Simulation configuration is governed by a TOML file. The File structure is separated into 2 primary sections, the DetectorCharacteristics and the SimulationParameters. Both TOML sections map 1-to-1 to the nuspacesim.config dataclass objects of the same names.

Detector

This is a dataclass holding the Detector Characteristics for a given simulation. The member attributes are as follows:

  • method: Type of Detector, default = Optical

  • altitude: Altitude from sea level in km

  • lat_start: Latitude (Degrees | Radians)

  • long_start: Longitude (Degrees | Radians)
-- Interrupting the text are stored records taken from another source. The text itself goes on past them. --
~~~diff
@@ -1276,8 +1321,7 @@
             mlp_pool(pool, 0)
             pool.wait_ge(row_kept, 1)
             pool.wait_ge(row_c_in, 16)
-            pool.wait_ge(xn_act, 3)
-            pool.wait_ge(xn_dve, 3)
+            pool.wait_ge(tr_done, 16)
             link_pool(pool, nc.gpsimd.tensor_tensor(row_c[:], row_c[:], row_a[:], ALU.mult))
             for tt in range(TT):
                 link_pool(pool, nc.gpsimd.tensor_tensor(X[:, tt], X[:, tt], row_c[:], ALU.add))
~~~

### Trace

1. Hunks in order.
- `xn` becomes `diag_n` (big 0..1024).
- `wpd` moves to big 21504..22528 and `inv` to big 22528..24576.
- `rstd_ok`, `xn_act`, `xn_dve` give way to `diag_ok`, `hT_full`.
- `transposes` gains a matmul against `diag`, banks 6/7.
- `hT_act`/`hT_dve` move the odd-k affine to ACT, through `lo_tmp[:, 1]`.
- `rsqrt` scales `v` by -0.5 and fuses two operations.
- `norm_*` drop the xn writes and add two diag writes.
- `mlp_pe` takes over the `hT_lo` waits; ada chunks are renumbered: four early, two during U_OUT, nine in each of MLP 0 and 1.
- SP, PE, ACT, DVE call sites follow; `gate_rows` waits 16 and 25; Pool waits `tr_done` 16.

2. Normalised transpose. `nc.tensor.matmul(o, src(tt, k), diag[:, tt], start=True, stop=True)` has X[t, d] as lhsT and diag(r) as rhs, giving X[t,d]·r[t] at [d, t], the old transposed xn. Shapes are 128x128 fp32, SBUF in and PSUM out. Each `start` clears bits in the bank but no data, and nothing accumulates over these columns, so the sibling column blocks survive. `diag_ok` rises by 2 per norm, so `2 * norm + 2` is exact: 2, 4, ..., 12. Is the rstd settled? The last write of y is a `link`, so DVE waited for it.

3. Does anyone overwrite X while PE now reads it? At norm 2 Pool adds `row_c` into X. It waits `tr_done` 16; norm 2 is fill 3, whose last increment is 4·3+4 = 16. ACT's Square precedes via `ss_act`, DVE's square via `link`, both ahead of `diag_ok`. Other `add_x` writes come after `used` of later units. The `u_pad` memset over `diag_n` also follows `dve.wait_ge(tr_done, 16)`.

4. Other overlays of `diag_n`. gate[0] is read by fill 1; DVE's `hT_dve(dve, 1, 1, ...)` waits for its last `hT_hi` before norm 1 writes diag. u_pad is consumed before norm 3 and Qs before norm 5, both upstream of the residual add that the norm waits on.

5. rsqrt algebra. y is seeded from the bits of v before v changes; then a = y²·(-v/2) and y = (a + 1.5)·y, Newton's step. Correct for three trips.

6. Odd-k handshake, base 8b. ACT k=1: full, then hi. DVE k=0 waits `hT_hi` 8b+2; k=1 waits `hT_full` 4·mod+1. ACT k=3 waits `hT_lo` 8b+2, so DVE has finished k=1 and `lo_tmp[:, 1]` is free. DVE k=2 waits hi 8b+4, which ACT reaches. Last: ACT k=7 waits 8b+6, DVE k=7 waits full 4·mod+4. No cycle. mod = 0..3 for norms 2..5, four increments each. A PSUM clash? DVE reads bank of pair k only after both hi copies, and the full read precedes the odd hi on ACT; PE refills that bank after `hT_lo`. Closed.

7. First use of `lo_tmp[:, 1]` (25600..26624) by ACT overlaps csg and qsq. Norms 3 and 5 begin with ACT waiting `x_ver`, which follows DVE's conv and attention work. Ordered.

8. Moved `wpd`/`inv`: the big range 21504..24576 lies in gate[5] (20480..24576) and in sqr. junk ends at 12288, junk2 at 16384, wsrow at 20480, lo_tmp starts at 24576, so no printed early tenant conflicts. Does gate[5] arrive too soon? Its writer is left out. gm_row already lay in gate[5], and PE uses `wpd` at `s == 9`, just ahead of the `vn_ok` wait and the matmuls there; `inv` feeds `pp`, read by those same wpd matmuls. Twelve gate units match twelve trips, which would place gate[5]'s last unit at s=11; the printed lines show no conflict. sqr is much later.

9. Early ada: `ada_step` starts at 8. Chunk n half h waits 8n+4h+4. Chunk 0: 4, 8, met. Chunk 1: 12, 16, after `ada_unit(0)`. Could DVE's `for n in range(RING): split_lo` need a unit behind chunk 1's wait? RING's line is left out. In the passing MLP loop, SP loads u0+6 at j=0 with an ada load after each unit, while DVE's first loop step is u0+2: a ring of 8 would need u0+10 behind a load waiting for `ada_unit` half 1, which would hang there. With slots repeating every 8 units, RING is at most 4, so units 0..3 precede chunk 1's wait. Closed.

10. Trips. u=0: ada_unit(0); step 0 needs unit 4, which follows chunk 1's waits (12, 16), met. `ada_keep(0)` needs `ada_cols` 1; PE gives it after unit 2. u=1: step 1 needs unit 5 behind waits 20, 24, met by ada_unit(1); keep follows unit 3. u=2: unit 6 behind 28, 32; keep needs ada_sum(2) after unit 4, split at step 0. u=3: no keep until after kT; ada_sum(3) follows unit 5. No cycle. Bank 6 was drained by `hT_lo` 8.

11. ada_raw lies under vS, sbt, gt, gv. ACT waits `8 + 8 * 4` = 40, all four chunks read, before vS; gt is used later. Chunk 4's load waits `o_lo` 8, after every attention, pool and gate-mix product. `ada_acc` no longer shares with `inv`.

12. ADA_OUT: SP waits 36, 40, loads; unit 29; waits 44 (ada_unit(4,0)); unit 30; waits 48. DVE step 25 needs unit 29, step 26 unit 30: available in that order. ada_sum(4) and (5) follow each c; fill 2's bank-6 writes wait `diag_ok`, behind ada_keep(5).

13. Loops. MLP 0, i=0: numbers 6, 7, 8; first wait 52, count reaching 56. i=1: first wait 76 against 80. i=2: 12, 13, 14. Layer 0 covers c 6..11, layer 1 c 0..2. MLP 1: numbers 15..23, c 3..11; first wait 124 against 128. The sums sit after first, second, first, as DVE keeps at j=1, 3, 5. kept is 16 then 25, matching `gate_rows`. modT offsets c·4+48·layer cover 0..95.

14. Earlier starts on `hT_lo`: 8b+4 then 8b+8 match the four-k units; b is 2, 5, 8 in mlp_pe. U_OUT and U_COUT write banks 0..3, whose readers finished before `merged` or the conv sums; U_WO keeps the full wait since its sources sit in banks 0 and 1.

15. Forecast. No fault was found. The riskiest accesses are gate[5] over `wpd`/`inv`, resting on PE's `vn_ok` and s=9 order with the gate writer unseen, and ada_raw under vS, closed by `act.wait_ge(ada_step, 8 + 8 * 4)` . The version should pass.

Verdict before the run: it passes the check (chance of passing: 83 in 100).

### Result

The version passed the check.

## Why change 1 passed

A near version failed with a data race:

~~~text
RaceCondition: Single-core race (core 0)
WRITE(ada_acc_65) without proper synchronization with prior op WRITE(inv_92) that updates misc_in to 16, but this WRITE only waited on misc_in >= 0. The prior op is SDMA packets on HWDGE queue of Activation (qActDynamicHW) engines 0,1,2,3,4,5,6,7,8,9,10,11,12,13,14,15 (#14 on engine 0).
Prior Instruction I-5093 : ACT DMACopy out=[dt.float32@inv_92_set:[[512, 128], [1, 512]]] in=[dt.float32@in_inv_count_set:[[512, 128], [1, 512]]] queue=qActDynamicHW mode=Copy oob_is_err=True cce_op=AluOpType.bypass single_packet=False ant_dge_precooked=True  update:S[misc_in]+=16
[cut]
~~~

  • telescope_effective_area: Effective area of the detector scope. Default = 2.5 m^2

  • quantum_efficiency: Quantum Efficiency of the detector telescope. Default = 0.2

  • photo_electron_threshold: Threshold Number of Photo electrons. Default = 10

  • low_freq: Low end for radio band in MHz: Default = 30

  • high_freq: High end of radio band in MHz: Default = 300

  • det_SNR_thres: SNR threshold for radio triggering: Default = 5

  • det_Nant: Number of radio antennas: Default = 10

  • det_gain: Antenna gain in dB: Default = 1.8

Simulation

This is a dataclass holding the Detector Characteristics for a given simulation. The member attributes are as follows:

  • N: Number of thrown Trajectories

  • theta_ch_max: Maximum Cherenkov Angle in radians. Default = π/60 radians (3 deg)

  • spectrum: Distribution from which to draw nu_tau energies. See Spectrum Classes.
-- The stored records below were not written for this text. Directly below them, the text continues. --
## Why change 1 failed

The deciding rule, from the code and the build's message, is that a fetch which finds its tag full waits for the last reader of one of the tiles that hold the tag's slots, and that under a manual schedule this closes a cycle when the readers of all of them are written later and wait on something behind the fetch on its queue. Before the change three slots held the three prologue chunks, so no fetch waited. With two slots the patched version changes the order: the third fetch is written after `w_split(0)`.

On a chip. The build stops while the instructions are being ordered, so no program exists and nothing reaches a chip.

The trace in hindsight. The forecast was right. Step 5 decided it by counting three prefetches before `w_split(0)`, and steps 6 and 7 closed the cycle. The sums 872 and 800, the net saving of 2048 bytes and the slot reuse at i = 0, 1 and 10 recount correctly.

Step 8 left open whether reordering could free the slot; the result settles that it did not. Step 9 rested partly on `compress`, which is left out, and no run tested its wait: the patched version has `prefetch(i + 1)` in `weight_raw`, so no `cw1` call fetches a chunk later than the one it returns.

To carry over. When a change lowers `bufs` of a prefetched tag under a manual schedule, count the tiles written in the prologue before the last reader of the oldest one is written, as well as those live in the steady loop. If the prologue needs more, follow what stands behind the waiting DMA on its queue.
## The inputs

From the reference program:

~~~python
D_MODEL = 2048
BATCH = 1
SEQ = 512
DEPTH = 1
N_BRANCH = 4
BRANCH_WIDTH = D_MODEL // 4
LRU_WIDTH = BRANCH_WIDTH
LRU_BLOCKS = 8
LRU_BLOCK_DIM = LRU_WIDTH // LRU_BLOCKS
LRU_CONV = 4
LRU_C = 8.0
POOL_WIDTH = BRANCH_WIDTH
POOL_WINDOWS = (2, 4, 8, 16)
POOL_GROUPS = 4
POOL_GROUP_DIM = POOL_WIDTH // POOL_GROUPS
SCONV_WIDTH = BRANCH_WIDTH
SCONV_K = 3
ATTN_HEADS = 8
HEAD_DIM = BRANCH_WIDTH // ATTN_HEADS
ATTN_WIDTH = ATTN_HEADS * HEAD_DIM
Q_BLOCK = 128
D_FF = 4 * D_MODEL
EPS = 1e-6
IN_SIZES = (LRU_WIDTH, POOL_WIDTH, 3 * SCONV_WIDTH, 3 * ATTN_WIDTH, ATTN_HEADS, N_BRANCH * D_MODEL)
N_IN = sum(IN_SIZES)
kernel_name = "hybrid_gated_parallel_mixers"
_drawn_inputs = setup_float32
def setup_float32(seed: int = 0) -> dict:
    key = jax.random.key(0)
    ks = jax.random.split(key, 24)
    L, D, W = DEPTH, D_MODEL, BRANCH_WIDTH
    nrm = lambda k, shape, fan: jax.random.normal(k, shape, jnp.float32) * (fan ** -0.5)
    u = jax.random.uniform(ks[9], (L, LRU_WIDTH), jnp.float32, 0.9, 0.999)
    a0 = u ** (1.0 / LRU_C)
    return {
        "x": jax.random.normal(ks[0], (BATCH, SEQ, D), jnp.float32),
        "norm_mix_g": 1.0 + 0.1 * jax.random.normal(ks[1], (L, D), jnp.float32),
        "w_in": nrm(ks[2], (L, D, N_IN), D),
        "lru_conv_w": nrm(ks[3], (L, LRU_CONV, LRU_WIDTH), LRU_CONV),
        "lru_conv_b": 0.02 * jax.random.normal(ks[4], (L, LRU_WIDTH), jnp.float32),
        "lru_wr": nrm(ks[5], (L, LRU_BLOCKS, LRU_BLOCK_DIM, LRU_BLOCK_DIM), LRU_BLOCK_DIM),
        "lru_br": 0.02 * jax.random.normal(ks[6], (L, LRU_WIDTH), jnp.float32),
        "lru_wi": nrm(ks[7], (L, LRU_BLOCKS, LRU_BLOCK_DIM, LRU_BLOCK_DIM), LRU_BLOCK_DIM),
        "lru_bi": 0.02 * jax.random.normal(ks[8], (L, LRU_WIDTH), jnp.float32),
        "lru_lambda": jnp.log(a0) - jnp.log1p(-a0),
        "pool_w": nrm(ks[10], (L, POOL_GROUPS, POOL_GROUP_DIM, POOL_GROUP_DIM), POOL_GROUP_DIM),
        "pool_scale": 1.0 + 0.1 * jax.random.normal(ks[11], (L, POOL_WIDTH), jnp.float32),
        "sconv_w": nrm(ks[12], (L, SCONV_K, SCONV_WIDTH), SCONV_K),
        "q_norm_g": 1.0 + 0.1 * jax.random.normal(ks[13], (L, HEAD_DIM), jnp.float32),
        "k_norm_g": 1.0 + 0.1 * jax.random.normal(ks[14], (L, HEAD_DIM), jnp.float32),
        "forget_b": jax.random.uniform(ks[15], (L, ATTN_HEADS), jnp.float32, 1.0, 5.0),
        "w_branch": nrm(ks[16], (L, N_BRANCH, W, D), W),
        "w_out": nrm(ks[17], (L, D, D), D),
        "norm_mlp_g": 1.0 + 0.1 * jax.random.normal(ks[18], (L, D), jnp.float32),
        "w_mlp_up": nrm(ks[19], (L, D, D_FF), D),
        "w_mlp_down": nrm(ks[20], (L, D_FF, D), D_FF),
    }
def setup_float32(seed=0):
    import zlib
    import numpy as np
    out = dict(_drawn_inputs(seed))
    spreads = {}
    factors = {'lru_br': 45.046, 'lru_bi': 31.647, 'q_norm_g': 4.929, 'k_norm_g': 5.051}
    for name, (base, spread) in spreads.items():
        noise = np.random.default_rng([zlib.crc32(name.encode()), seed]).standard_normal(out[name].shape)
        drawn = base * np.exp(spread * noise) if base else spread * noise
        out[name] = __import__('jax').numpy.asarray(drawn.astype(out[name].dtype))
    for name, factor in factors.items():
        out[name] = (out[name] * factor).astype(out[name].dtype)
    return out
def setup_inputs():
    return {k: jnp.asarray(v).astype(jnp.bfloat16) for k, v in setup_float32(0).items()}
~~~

  • e_shower_frac: Fraction of ETau in Shower. Default = 0.5

  • ang_from_limb: Angle From Limb. Default = π/25.714 radians (7 degrees)

  • max_azimuth_angle: Maximum Azimuthal Angle. Default = 2π radians (360 degrees)

  • model_ionosphere: Model ionosphere for radio propagation?. Default = 0 (false)

  • TEC: Total Electron Content for ionospheric propagation. Default = 10

  • TECerr: Error for TEC reconstruction. Default = 0.1

Spectrum Classes

Two Neutrino energy spectra type classes are implemented, with another having only stub support. These configurations determine the energies of the neutrinos thrown in the simulation.

MonoSpectrum

Neutrino energies are a scalar constant.

  • log_nu_tau_energy: Log base 10 energy of the tau neutrinos in GeV.

PowerSpectrum

Neutrino energies are drawn from a modified power law distribution

  • index: Power Law Log Energy of the tau neutrinos in GeV

  • lower_bound: Lower Bound Log nu_tau Energy GeV.

  • upper_bound: Upper Bound Log nu_tau Energy GeV.